🤖 AI Summary
To address performance degradation in context-aware automatic speech recognition (ASR) caused by variable-length prompt lists, this paper proposes a multi-granularity semantic relevance joint modeling framework. It simultaneously models semantic associations between prompts and speech at the list-level, phrase-level, and token-level, and introduces a grouped competitive purification mechanism that dynamically selects the most discriminative prompt subset rather than using all prompts. Cross-attention enables cross-granularity relevance computation and information fusion, significantly enhancing model robustness to variable-length biased inputs. On AISHELL-1 and KeSpeech, the method achieves relative F1-score improvements of up to 21.34% and 28.46% over baseline systems, with consistent gains across diverse prompt lengths. The core contributions are (i) a three-level joint semantic modeling architecture and (ii) a competitive prompt purification strategy—establishing a scalable, robust paradigm for prompt utilization in context-aware ASR.
📝 Abstract
Recently, cross-attention-based contextual automatic speech recognition (ASR) models have made notable advancements in recognizing personalized biasing phrases. However, the effectiveness of cross-attention is affected by variations in biasing information volume, especially when the length of the biasing list increases significantly. We find that, regardless of the length of the biasing list, only a limited amount of biasing information is most relevant to a specific ASR intermediate representation. Therefore, by identifying and integrating the most relevant biasing information rather than the entire biasing list, we can alleviate the effects of variations in biasing information volume for contextual ASR. To this end, we propose a purified semantic correlation joint modeling (PSC-Joint) approach.
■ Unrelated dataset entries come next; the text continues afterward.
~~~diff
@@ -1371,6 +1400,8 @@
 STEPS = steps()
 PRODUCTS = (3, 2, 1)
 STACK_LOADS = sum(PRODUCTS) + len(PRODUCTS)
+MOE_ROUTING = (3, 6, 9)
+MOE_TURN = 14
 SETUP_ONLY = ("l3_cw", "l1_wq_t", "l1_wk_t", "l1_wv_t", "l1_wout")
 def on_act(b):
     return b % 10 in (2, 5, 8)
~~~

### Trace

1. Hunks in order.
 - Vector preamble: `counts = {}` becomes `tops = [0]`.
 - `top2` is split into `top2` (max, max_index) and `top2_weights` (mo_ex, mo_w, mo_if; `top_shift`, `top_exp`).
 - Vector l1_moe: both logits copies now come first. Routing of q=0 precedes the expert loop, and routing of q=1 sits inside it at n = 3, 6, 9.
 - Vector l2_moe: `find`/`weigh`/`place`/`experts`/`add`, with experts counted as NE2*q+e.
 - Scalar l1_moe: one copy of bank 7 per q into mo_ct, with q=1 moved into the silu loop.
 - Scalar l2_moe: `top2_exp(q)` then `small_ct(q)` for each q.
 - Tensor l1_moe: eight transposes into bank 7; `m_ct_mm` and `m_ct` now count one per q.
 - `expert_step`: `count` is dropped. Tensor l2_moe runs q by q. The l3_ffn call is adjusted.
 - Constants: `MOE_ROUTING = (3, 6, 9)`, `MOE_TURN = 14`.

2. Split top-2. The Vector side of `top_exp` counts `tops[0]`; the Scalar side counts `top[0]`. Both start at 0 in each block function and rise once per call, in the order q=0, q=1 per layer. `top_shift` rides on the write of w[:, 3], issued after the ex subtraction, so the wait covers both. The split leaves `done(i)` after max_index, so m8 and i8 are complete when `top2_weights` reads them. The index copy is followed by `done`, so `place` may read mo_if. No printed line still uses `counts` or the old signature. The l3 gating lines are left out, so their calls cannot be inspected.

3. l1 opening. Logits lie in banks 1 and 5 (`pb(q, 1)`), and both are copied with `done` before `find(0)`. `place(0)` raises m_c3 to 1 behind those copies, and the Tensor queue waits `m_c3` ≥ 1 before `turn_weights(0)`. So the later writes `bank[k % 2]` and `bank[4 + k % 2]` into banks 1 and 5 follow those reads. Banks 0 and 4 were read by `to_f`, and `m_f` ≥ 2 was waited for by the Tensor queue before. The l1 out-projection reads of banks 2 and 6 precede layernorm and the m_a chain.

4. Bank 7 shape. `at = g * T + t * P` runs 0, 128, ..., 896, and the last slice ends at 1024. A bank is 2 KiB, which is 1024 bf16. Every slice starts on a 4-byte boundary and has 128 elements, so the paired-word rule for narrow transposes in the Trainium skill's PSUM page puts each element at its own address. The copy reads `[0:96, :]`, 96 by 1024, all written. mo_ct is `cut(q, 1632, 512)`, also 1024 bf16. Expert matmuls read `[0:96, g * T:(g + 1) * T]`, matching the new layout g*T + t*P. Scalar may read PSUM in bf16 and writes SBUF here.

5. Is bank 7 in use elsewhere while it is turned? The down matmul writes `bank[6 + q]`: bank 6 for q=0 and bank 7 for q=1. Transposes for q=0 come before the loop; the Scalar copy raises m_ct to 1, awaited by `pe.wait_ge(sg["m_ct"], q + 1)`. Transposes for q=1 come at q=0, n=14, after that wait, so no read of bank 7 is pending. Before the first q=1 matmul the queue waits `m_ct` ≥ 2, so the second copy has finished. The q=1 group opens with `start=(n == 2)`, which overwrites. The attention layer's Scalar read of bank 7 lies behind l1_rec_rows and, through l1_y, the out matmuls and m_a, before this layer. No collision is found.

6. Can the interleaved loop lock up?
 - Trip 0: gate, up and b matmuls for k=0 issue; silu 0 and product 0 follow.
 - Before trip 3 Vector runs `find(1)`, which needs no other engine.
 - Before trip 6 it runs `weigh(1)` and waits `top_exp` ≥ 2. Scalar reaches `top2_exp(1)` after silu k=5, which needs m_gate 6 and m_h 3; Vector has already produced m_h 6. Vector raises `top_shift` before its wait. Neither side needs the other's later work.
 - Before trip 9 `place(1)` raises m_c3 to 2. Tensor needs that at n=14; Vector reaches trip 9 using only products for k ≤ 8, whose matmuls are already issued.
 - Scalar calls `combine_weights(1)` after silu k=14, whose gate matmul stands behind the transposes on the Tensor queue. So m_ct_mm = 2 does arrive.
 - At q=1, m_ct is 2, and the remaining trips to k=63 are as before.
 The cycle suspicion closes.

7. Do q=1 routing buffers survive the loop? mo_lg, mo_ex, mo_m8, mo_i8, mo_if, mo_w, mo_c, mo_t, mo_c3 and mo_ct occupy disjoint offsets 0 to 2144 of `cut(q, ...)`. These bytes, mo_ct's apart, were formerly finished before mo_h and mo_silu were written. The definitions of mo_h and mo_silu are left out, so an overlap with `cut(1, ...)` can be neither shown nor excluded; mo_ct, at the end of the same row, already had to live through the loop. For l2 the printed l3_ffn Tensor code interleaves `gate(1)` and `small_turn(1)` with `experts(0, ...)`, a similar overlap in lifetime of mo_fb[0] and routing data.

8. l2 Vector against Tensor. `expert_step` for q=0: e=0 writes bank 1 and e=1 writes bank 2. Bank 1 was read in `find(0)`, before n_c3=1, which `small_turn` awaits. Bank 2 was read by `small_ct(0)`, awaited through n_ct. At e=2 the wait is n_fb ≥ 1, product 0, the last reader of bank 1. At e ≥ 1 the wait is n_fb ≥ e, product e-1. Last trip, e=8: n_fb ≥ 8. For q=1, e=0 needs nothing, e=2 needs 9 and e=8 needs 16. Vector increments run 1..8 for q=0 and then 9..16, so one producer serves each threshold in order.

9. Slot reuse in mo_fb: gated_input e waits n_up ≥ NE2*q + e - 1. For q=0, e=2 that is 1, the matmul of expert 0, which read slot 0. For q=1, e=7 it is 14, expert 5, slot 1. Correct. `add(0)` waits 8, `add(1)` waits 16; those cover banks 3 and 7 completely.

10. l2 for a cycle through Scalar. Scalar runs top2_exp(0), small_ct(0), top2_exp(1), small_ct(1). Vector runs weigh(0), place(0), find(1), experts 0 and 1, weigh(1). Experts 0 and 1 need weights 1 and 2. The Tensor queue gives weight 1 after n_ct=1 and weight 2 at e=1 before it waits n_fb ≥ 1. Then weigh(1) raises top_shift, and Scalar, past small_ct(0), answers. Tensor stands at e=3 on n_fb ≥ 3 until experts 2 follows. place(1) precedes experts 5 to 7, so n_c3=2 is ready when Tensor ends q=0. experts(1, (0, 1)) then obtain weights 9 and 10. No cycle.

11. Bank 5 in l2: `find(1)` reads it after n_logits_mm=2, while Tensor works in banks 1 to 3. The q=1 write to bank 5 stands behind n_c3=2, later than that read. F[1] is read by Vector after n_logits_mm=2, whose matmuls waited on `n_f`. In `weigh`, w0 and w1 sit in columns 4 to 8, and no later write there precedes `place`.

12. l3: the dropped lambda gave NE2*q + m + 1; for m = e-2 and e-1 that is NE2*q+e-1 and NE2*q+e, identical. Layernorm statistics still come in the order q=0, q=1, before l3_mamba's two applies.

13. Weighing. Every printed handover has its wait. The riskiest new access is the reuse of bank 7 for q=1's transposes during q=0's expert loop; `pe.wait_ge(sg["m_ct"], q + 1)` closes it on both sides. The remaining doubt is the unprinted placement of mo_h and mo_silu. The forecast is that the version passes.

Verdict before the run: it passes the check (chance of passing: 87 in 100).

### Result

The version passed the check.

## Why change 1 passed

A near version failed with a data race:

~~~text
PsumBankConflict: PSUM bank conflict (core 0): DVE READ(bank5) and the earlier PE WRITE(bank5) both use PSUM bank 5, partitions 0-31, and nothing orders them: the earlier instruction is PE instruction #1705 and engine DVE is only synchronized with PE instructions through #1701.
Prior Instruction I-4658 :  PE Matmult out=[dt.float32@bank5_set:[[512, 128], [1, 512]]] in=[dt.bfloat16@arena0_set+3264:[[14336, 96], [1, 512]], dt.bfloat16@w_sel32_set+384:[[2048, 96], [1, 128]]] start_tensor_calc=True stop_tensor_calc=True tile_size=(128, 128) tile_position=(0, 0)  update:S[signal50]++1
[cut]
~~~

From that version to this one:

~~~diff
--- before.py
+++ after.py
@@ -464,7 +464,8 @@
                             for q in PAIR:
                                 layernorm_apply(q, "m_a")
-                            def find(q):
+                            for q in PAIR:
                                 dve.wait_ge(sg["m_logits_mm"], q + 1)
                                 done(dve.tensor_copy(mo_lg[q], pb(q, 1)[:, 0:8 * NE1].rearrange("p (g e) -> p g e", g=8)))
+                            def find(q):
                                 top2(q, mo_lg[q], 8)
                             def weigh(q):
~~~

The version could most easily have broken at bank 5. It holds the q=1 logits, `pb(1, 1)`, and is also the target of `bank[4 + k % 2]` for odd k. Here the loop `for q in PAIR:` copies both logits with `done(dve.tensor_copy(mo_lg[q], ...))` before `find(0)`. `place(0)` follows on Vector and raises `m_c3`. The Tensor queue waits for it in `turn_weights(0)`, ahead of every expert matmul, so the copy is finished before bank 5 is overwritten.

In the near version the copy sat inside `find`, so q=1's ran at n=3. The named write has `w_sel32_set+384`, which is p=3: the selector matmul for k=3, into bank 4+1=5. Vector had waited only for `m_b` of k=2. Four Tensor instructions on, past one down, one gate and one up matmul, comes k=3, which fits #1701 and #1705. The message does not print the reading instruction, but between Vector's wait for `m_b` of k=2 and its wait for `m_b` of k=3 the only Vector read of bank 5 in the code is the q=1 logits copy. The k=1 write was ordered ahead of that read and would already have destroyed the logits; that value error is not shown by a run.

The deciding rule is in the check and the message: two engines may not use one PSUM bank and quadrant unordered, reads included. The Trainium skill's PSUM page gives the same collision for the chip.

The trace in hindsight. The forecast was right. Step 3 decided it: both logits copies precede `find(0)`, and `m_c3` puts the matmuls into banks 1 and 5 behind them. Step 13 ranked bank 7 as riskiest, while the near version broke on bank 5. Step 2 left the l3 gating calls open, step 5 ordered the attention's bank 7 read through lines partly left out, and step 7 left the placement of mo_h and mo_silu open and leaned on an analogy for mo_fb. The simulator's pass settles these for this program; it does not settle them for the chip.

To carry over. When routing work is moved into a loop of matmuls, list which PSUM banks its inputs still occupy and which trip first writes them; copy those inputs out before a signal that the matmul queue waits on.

In PSC-Joint, we define and calculate three semantic correlations between the ASR intermediate representations and biasing information from coarse to fine: list-level, phrase-level, and token-level. Then, the three correlations are jointly modeled to produce their intersection, so that the most relevant biasing information across various granularities is highlighted and integrated for contextual recognition. In addition, to reduce the computational cost introduced by the joint modeling of three semantic correlations, we also propose a purification mechanism based on a grouped-and-competitive strategy to filter out irrelevant biasing phrases. Compared with baselines, our PSC-Joint approach achieves average relative F1 score improvements of up to 21.34% on AISHELL-1 and 28.46% on KeSpeech, across biasing lists of varying lengths.